In early October, the patient’s wife expressed concern that he was exhibiting impulsive behavior, disinhibition, irritability, and mood changes. A repeat head CT showed stable but slightly increased size of the SDH, with minimally associated mass effect. Blood work was noncontributory for CBC, CMP, lipids, and thyroid panel. Over the course of the month, the patient’s condition progressively worsened, and he developed new daily symptoms of inflated self-esteem, irritability, lability, and elevated mood. According to his wife, he also had a decreased need for sleep and demonstrated pressured speech. In addition, he became easily distracted and disorganized to the extent that he was unable to complete his usual tasks as a teacher. He was also noted to have increased goal-directed activities, such as hypersexuality and hyperreligiosity, as well as irresponsible behaviors, such as nondiscretionary spending.

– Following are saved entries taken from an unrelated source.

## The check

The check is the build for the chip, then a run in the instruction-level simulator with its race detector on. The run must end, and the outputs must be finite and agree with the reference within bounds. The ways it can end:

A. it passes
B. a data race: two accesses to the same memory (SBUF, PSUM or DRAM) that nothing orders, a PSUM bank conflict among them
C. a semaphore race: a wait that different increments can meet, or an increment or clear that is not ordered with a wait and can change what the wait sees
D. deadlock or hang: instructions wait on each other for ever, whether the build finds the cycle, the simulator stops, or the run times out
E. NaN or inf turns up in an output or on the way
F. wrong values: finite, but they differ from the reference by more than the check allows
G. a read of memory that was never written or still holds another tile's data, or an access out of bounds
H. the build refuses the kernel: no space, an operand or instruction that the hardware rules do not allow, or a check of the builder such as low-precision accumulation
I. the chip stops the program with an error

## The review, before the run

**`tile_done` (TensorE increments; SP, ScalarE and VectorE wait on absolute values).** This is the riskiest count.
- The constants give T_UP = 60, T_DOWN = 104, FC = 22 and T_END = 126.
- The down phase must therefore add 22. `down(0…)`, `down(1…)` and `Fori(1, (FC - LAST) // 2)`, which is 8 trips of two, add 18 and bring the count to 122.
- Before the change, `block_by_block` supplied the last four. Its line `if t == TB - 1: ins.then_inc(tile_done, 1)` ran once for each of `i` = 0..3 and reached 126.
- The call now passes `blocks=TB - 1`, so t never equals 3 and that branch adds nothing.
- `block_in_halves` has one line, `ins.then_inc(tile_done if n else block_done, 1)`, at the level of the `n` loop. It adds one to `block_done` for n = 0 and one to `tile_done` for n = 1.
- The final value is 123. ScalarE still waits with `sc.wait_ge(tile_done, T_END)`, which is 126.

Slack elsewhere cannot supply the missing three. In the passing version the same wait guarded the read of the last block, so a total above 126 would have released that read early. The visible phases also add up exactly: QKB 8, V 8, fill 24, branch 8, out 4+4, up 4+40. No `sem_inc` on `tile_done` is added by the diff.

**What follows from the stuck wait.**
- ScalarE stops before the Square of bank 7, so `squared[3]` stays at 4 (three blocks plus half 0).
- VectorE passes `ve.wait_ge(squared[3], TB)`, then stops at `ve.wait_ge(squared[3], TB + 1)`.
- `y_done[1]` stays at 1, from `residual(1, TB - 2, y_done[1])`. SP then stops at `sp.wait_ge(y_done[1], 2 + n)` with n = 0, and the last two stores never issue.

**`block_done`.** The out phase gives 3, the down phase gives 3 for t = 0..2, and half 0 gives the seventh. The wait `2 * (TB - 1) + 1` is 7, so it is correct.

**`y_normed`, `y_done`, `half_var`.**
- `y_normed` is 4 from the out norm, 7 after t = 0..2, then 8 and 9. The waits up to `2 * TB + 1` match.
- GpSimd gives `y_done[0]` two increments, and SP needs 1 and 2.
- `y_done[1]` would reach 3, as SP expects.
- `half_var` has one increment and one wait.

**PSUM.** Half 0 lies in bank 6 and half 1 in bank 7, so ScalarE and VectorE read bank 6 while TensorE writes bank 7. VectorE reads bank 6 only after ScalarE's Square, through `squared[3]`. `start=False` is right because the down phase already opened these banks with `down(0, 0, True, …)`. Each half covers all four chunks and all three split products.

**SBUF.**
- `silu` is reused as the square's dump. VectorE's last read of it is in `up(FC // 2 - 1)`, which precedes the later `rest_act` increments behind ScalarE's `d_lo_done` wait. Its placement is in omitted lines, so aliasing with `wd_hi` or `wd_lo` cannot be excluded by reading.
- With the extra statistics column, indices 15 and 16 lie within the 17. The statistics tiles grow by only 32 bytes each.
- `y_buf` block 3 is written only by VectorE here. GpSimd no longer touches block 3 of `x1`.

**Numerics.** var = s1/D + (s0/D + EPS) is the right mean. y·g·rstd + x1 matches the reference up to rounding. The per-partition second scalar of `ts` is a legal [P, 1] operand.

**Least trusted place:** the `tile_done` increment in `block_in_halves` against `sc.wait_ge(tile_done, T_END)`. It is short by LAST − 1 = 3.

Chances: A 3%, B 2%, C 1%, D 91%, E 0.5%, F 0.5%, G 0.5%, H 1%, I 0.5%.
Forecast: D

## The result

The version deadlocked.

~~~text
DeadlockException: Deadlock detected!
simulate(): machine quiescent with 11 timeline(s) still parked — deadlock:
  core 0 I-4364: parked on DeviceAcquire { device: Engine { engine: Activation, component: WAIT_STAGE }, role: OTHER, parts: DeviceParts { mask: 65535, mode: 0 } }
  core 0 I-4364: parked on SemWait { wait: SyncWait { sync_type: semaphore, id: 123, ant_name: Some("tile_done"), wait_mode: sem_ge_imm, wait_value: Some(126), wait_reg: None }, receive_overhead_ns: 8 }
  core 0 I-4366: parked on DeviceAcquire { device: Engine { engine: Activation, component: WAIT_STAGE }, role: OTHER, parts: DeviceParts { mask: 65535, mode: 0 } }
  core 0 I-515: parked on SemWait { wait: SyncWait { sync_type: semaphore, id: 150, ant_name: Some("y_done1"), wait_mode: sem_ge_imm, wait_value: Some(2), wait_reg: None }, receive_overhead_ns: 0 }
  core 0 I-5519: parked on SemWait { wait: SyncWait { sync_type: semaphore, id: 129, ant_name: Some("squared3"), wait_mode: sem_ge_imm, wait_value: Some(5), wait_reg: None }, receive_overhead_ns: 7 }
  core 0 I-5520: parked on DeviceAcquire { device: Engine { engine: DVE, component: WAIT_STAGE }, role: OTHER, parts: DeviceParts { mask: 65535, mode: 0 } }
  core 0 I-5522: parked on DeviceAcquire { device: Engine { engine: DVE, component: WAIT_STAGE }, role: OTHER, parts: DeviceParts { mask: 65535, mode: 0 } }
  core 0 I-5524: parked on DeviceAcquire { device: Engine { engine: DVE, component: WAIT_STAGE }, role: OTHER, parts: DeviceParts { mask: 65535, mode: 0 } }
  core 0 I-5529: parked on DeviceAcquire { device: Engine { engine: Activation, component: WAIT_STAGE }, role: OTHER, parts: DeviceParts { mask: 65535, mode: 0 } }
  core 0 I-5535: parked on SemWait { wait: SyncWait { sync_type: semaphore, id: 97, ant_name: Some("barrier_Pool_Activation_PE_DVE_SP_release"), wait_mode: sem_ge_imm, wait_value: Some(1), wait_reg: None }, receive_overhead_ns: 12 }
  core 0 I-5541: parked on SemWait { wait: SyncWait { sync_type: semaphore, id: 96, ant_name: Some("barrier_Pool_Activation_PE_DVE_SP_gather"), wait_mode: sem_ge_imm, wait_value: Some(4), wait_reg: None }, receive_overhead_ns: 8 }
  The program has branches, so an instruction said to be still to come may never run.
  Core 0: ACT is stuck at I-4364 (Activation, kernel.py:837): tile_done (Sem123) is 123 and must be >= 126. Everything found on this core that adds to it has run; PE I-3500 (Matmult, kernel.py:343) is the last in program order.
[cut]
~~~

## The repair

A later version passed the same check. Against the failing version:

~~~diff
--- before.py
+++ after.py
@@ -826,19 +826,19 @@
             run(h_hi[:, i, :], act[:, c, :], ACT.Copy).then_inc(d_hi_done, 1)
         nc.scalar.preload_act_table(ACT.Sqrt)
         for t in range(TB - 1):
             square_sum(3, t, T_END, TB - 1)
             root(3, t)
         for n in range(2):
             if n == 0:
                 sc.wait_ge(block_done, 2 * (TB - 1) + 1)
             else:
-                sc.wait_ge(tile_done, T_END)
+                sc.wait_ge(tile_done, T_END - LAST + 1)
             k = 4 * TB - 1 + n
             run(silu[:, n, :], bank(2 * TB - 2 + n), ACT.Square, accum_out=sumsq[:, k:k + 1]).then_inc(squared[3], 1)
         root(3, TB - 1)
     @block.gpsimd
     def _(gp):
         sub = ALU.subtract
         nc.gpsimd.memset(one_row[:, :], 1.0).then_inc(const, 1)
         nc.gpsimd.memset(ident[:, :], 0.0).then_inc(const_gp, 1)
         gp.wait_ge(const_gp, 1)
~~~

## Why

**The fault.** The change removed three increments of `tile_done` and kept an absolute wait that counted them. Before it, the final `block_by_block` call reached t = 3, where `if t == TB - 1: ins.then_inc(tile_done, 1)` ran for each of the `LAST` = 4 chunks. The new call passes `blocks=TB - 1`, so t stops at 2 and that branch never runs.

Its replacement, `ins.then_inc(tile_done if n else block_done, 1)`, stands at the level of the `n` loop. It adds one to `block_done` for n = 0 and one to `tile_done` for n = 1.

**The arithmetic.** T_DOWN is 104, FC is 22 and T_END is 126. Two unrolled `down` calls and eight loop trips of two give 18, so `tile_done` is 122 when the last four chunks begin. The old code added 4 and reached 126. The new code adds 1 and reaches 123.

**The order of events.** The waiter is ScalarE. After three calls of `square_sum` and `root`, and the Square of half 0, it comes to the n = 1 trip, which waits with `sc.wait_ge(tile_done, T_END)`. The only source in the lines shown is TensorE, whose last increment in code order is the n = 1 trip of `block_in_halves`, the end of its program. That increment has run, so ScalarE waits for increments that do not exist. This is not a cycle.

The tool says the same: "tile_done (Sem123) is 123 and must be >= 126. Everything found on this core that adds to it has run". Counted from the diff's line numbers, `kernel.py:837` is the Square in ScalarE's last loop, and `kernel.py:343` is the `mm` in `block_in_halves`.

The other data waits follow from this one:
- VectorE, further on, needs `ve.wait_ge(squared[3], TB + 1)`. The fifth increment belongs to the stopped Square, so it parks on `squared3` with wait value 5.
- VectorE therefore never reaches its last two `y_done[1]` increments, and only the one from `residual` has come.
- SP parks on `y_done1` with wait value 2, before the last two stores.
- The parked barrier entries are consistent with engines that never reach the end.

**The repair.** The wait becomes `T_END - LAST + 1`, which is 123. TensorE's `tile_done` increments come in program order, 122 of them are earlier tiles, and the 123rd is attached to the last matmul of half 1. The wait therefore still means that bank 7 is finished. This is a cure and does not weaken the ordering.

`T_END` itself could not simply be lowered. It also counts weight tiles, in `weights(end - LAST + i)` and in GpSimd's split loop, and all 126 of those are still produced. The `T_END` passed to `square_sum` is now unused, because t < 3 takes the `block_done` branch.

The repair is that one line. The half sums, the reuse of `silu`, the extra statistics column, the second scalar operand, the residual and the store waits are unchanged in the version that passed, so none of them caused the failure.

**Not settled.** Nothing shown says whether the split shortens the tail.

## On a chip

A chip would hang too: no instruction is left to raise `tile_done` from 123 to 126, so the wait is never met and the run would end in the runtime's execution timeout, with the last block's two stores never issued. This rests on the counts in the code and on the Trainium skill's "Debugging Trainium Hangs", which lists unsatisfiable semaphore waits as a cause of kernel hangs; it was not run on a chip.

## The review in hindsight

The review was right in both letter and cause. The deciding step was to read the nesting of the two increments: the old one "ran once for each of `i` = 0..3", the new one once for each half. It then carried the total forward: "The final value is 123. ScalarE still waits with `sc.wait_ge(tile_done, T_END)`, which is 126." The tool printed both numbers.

Despite these documented behavioral changes, no focal neurological deficits or organ-specific symptoms were found. He was evaluated by neurology and neurosurgery teams, who described him as “disorganized, grandiose, and loquacious” (quoted from the patient’s chart). He was noted to be careless when performing the clock-drawing portion of the cognitive examination. His changes in behavior raised concerns for PCNSL recurrence, with frontal lobe involvement. A repeat brain MRI showed a slight decrease in the size of the SDH, with no indication of PCNSL recurrence. Cerebrospinal fluid analysis revealed no concerns regarding an infectious or autoimmune etiology to his presentation.
The patient was referred for a psychiatric evaluation in late October, where it was concluded that he was having a manic episode. His Young Mania Rating Scale (YMRS) score was 31/60, and his Patient Health Questionnaire–9 score was 0/27. He was subsequently admitted to a psychiatric hospital. Over the course of 10 days, the patient was stabilized on valproic acid (500 mg b.i.d.) and olanzapine (5 mg qAM and 10 mg q.h.s.). His YMRS score on discharge was 15, with sufficient functional improvement of his manic symptoms to warrant an outpatient level of care. Just under 3 weeks after hospital discharge (late November), his YMRS score was 0; in mid-December, he was able to successfully undergo an autologous SCT. Over the next 3–4 months, he underwent a slow and gradual titration off his psychotropic medications with no recurrence of his manic symptoms.